Work instructions
Where the listing below has a line with "TILES // 2)] * 2", write out exactly that line and every line after it, stopping after the line with "return [(p, h, c, min(2".

Input material
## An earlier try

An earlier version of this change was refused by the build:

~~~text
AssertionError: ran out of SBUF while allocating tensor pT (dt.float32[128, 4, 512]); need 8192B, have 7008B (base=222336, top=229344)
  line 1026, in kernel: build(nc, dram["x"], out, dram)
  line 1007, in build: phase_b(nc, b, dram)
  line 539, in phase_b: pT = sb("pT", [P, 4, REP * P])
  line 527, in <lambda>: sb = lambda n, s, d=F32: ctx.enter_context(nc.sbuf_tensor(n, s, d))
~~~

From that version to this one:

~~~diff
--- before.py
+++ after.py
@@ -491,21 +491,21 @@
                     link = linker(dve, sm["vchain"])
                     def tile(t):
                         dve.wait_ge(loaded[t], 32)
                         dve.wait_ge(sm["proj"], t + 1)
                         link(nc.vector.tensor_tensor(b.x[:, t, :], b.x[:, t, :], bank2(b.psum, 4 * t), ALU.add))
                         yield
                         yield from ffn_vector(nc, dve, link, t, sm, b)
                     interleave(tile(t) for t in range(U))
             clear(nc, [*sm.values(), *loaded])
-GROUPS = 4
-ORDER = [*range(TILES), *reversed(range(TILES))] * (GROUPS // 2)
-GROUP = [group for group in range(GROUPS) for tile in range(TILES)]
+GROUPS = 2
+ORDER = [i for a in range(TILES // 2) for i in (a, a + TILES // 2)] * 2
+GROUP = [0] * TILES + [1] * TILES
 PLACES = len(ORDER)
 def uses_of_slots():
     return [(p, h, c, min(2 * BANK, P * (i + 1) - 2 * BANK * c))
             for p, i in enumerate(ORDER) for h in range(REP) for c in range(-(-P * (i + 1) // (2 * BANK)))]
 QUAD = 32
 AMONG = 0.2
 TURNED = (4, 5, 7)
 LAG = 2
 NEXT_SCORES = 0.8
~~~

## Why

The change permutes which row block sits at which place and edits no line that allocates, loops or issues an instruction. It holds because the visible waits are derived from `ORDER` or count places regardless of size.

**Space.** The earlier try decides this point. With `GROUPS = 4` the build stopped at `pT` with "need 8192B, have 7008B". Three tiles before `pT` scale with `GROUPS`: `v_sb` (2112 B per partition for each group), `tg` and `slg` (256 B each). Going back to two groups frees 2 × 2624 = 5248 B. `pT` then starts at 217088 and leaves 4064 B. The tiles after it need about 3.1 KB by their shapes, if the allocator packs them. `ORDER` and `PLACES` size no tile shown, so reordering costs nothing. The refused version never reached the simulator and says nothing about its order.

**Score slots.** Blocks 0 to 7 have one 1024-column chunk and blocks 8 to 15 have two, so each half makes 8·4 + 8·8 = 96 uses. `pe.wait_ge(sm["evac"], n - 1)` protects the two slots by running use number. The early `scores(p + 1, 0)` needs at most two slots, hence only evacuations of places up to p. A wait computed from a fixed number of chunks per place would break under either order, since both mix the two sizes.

Answer for this exercise
+ORDER = [i for a in range(TILES // 2) for i in (a, a + TILES // 2)] * 2
+GROUP = [0] * TILES + [1] * TILES
 PLACES = len(ORDER)
 def uses_of_slots():
     return [(p, h, c, min(2 * BANK, P * (i + 1) - 2 * BANK * c))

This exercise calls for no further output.